Flashcards in Cases to Know Deck (6)
Tilden Rent a Car v. Clendenning
Clendenning was handed a complicated rental contract for purchasing collision insurance for an additional modest fee, and in a hurry he signed the document without reading it. The rental agent neither asked him to read the contract nor mentioned that it included an unusual term that excluded insurance coverage if the driver had consumed any amount of alcohol. Clendenning got in an accident and claimed that he was covered, but there was small print on the back of the contract that said no alcohol.
The court of appeal held that Clendenning's signature did not represent a true acceptance of the terms because the relevant term was onerous and unusual. Tilden was required to provide Clendenning with reasonable notice of it as well as a reasonable opportunity to understand and appreciate what he was signing.
Lewis v. Averay
Lewis was hoping to sell his car. Richard Green, a famous actor, approached him with an offer to buy. The buyer, however was a fraudster simply pretending to be Green. He showed his pass to convince Lewis that he was indeed the famous actor. Lewis sold him the car, and because he was a famous actor, was willing to accept a non-certified cheque as payment for the car. The fraudster took the car and quickly resold it to Averay before disappearing. The cheque bounced when Lewis attempted to deposit it, so he brought an action against Averay claiming that the car still belonged to him because he had not been paid.
The court found that Lewis would not have released the car to the buyer had he not been under the mistaken impression that the buyer was a well-known actor. Therefore, the effect of this mistaken identity was to render the contract voidable. However, until Lewis communicated his repudiation, the contract remained valid. The fraudster sold the car to Averay before the contract was repudiated and while he still had a valid contractual right to the vehicle. The court therefore found that Averay was entitled to keep the car as an innocent purchaser under English legislation.
Hong Kong Fir Shipping Co v. Kawasaki Kisen Kaisha
Plaintiff owned a ship that they chartered to the defendant for 24 months. The defendant wanted the ship so that they could conduct a business of transporting goods to others. A term of the contract required the plaintiff to provide a "seaworthy vessel", and also said that the ship was out of service for repairs during the life of the agreement. The ship was being repaired for four months near the beginning of the contract. The defendant attempted to discharge the agreement on the basis of the plaintiff's breach of condition. The plaintiff, however, denied that they had breached a condition. Indeed, they claimed that the defendant had breached a condition of the contract when they tried to discharge the agreement.
The court of appeal held for the plaintiff.
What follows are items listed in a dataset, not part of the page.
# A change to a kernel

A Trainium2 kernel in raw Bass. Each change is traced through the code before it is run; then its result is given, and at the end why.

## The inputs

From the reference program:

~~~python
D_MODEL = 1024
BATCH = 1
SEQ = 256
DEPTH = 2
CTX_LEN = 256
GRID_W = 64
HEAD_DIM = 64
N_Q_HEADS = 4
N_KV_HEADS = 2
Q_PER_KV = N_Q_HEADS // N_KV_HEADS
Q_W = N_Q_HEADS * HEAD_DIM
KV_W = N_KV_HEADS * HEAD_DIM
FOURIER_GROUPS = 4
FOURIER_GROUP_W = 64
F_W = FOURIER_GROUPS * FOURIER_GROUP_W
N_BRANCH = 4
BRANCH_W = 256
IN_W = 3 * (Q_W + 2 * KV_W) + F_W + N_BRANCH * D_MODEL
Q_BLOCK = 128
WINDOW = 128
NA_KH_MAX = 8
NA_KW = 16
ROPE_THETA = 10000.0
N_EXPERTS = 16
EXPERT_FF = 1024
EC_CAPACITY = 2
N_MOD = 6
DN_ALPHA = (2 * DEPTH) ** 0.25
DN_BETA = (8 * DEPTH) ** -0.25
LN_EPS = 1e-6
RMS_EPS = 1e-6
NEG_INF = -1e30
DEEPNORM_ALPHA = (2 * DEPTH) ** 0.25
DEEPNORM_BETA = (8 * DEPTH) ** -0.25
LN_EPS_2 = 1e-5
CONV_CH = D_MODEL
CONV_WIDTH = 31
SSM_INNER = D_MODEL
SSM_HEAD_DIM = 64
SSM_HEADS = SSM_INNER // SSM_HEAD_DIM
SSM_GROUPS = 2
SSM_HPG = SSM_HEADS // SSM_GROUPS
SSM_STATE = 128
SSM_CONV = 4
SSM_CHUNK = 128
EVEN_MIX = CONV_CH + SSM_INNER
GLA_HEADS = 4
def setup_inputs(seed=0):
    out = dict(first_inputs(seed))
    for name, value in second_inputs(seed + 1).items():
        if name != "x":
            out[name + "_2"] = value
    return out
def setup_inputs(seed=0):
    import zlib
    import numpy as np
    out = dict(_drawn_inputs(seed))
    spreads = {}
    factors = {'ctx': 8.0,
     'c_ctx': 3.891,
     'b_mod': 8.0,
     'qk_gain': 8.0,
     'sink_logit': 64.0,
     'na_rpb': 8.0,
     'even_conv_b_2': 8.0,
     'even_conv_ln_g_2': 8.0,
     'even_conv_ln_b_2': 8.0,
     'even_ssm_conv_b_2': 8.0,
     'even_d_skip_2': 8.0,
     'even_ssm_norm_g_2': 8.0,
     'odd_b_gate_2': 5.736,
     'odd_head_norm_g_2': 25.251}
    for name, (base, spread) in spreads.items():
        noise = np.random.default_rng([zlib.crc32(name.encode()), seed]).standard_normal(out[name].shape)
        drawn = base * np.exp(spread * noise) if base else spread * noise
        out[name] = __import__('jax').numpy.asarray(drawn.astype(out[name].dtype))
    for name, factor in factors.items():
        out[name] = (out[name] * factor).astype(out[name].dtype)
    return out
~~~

The disputed term was classified as an intermediate term, which would support a right of discharge only if its breach substantially deprived the defendant of the expected benefit of the agreement. The defendant still could have enjoyed 24 months of carrying services. As a result, the defendant became liable for a breach of contract when they wrongfully claimed to discharge the agreement
Groves v. John Wunder Co
Plaintiff rented a piece of land to the defendant for $105,000. The defendant was entitled to operate a sand and gravel mine on that property, but they were also required to level the ground at the end of the lease. They left huge craters on the property for economic reasons. It would cost $60,000, but even if the the land had been level, it would have been worth only $12,000. The plaintiff claimed that the expectation damages should be measured by the cost of cure. It argued that they expected to receive a level piece of land at the end of the lease and that they were therefore entitled to receive the amount of money that would be required to put the land into that condition. In response, the defendant claimed that expectation damages should be measured by the loss of value. They argued that what the plaintiff really expected to receive under the contract was land worth $12,000
The court agreed with the plaintiff and awarded $60,000 in expectation damages.
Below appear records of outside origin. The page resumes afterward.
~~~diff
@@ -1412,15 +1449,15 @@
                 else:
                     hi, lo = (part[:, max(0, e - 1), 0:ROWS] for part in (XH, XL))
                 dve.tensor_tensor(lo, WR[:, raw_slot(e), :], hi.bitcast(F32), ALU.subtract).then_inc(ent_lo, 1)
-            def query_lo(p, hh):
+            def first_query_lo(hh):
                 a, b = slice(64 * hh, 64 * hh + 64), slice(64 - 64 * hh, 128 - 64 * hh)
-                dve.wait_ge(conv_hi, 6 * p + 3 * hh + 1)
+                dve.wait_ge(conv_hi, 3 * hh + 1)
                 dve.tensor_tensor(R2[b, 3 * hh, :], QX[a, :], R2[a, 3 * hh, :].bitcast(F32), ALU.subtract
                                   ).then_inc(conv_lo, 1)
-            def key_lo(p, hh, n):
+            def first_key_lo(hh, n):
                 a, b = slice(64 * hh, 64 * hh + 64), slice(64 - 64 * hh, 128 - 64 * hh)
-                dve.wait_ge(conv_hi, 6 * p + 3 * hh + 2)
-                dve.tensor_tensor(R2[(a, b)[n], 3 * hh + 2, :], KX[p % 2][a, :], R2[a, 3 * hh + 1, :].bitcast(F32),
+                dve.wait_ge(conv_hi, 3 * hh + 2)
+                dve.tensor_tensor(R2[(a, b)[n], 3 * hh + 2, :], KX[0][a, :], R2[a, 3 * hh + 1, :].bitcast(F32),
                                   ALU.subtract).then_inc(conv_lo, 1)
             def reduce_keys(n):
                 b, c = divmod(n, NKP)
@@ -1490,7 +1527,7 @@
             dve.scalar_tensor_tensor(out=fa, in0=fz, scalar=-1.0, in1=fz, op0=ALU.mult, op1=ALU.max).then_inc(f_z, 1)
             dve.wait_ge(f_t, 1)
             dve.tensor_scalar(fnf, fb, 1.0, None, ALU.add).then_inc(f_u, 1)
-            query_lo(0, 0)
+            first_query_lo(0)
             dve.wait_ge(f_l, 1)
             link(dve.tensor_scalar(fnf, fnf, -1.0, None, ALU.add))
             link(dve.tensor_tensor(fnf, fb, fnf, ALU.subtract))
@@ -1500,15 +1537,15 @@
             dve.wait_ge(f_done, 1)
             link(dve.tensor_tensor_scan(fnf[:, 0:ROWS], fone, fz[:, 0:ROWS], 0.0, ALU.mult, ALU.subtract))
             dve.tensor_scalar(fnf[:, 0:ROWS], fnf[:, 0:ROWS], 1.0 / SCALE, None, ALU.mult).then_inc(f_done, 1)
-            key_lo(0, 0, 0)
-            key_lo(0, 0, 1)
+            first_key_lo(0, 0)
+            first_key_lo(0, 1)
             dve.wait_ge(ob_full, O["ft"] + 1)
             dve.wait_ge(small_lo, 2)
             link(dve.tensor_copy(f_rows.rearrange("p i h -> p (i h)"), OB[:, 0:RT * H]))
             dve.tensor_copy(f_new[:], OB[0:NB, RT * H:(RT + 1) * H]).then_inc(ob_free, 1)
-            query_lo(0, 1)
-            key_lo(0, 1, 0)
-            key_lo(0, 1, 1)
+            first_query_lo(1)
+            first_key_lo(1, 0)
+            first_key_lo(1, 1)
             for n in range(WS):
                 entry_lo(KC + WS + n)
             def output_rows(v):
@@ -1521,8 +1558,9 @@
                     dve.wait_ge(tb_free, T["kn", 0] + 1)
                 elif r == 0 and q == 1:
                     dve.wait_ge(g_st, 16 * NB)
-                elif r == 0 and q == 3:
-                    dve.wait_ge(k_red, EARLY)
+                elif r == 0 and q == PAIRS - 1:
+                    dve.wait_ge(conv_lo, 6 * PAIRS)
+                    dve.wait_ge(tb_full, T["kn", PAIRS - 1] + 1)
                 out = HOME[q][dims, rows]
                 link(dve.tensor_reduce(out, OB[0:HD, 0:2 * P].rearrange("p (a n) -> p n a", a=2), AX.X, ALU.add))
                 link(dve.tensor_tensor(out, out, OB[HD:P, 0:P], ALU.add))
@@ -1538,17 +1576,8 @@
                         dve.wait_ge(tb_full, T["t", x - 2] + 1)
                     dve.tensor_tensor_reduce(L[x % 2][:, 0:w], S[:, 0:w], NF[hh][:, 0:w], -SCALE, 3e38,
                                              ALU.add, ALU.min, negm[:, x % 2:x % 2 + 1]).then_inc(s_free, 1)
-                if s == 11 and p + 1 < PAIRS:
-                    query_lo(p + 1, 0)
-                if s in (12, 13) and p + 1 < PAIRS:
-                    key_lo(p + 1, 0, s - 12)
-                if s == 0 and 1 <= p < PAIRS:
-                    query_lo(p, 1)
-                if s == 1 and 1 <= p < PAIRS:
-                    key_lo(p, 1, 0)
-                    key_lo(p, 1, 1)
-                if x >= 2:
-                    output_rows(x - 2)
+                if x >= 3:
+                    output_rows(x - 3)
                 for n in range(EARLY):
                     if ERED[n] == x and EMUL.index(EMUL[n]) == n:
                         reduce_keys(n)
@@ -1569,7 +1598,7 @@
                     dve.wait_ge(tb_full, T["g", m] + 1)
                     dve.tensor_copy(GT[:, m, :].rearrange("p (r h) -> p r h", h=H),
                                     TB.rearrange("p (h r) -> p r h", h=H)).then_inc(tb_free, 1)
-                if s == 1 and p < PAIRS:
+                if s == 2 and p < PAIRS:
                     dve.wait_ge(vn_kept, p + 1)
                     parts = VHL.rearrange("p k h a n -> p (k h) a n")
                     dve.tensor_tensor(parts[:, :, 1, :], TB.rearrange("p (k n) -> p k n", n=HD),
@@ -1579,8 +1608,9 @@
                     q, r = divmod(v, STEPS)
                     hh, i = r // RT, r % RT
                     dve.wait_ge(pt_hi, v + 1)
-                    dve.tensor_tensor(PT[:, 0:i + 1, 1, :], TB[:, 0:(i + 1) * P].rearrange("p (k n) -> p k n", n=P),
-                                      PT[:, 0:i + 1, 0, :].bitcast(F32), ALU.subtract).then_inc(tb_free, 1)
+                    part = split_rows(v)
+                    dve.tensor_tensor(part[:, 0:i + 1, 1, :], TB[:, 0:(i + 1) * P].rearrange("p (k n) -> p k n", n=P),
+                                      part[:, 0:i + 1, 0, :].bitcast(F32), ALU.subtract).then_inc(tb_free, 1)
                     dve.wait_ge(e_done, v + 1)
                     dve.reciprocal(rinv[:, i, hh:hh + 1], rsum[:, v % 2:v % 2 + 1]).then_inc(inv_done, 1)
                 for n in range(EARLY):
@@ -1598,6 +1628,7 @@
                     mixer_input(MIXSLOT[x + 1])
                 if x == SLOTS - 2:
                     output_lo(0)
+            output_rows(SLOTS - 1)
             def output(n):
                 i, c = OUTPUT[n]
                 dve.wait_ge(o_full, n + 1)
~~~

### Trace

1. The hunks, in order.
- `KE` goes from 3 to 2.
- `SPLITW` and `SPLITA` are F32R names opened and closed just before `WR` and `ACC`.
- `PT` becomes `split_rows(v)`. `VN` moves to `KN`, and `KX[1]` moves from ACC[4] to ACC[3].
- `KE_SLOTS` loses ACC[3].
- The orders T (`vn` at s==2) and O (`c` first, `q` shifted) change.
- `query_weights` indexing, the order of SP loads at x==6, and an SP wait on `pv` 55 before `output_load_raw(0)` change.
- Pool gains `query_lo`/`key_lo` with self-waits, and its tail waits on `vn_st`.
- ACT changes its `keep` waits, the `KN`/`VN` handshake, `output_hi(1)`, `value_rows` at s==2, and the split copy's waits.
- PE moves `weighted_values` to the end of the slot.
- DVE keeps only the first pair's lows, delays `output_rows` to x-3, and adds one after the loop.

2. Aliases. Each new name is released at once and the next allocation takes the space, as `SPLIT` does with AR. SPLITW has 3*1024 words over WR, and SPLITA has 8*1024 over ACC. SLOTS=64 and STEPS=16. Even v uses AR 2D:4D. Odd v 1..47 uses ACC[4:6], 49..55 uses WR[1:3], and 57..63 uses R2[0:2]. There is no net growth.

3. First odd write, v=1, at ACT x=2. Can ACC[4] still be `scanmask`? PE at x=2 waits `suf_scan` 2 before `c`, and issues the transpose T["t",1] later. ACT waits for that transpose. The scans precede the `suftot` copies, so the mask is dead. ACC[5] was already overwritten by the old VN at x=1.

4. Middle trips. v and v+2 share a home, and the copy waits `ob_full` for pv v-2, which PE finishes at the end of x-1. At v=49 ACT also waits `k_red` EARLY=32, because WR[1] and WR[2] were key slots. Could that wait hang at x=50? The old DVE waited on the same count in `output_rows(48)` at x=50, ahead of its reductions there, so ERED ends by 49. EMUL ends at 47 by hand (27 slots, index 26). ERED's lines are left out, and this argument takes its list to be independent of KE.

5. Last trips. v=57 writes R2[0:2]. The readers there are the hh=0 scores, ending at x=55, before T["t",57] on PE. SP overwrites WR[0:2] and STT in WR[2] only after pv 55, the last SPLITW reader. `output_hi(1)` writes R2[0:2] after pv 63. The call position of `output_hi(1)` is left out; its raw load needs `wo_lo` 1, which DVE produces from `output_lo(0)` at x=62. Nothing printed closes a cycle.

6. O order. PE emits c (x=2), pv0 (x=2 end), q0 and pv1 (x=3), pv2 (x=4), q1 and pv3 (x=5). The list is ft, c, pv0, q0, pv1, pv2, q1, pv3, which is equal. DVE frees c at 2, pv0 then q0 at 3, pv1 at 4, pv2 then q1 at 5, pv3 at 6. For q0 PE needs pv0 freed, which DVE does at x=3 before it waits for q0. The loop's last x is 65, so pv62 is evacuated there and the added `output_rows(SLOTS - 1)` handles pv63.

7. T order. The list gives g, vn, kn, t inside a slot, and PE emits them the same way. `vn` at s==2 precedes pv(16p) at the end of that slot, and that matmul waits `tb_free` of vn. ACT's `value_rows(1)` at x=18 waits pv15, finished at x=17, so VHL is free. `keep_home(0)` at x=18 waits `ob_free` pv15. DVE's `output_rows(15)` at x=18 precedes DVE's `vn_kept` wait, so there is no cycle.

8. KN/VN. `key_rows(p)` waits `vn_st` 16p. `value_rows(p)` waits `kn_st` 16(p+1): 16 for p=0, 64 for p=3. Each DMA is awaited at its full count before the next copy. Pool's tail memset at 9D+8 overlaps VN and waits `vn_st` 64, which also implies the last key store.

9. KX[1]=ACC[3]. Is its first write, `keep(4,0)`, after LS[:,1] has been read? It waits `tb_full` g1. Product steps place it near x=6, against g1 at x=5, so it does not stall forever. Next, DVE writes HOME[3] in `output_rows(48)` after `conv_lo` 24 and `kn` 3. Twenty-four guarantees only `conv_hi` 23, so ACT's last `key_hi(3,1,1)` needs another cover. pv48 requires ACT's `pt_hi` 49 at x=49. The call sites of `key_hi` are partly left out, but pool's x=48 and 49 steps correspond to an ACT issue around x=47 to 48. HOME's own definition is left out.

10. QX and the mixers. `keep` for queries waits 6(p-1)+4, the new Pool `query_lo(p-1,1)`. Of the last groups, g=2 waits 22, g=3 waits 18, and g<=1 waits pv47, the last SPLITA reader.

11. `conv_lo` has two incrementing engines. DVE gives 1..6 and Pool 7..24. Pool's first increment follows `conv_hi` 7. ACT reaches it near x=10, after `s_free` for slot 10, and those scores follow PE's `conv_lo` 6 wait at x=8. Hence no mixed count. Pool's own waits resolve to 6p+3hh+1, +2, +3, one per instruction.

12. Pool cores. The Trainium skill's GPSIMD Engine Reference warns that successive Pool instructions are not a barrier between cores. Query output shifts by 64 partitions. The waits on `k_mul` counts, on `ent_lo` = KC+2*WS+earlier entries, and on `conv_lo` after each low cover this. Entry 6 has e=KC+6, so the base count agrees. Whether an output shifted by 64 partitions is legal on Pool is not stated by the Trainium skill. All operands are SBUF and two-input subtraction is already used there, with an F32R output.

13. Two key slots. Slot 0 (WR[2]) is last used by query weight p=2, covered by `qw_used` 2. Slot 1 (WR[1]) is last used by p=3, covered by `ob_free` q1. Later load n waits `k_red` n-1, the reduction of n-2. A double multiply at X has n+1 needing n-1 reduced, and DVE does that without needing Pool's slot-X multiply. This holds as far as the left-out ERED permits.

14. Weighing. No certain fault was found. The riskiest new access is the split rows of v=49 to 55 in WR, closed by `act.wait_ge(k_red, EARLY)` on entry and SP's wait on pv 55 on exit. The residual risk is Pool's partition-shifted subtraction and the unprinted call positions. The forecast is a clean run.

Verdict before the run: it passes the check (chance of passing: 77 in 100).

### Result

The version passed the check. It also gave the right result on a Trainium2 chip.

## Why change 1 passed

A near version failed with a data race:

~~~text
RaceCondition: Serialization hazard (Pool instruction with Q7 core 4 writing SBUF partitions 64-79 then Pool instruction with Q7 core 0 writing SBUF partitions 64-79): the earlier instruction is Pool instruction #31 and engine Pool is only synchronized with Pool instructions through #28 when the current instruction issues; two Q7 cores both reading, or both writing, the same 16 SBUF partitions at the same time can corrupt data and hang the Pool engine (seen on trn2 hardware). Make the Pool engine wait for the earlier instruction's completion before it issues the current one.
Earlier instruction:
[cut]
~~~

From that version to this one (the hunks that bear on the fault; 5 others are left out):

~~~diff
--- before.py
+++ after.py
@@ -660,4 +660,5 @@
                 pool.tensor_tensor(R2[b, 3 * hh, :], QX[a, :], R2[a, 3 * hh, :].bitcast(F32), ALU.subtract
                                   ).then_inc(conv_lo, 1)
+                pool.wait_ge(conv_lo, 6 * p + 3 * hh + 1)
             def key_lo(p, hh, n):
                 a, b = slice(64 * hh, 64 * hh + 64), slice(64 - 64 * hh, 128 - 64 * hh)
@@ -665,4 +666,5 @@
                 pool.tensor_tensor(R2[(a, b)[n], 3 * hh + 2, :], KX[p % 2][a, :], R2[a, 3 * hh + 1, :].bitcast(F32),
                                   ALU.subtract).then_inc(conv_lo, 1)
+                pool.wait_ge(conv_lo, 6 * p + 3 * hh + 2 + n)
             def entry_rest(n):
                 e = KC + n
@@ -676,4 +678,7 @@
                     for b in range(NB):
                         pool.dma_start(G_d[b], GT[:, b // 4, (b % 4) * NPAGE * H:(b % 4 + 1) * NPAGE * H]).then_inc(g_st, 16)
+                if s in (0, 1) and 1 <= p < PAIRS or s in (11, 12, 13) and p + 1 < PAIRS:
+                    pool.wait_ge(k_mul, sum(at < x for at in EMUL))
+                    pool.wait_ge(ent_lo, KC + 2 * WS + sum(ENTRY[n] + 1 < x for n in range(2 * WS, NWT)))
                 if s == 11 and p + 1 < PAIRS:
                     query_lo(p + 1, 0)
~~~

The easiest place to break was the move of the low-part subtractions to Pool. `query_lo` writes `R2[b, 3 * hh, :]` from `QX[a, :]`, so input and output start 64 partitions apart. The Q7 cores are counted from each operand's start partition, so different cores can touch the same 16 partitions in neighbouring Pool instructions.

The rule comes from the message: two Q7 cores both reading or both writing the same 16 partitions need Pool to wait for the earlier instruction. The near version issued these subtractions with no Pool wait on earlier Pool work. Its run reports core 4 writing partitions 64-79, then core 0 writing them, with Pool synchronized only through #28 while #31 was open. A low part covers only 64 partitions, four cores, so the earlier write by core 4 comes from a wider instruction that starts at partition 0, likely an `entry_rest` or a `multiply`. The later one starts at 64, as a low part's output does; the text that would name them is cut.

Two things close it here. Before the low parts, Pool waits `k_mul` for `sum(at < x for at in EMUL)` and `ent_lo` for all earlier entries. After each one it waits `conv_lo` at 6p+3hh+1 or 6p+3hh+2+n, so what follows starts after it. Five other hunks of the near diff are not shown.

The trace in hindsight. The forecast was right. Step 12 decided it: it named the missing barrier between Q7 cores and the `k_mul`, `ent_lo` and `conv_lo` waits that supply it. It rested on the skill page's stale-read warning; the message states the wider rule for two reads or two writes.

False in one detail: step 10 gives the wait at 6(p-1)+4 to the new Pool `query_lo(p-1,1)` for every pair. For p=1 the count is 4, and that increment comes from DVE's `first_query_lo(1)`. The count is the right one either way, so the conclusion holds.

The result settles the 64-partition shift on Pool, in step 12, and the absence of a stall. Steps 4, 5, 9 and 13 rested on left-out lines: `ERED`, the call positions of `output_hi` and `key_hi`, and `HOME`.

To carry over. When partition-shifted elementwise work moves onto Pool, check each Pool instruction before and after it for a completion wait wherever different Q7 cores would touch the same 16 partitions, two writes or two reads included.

Attorney General v. Blake.
George Blake was a double agent during the Cold War. Was pretending to be a spy, but actually worked for Soviets. Was caught, but then escaped prison. He entered into a contract with an English publisher for the release of his memoirs, No Other Choice. The publisher agreed to pay him an advance of $150,000, and had already paid $60,000 of that amount when the British government began legal proceedings. Government sued for breach of contract. He broke his initial contract he signed for British during work, when writing his memoirs. It was difficult to determine remedy because it is impossible to put a monetary value on the protection of state secrets. Furthermore by the time of publication, the Cold war was over.
The House of the Lords held in favor of the government.Instead of awarding damages, he applied the equitable remedy of account of profits, and the government was entitled tot he profits that George Blake received as a result of breaking his contract.
Known as a landmark decision. Remedy for breach of contract may focus on either the plaintiff's loss or the defendant's gain.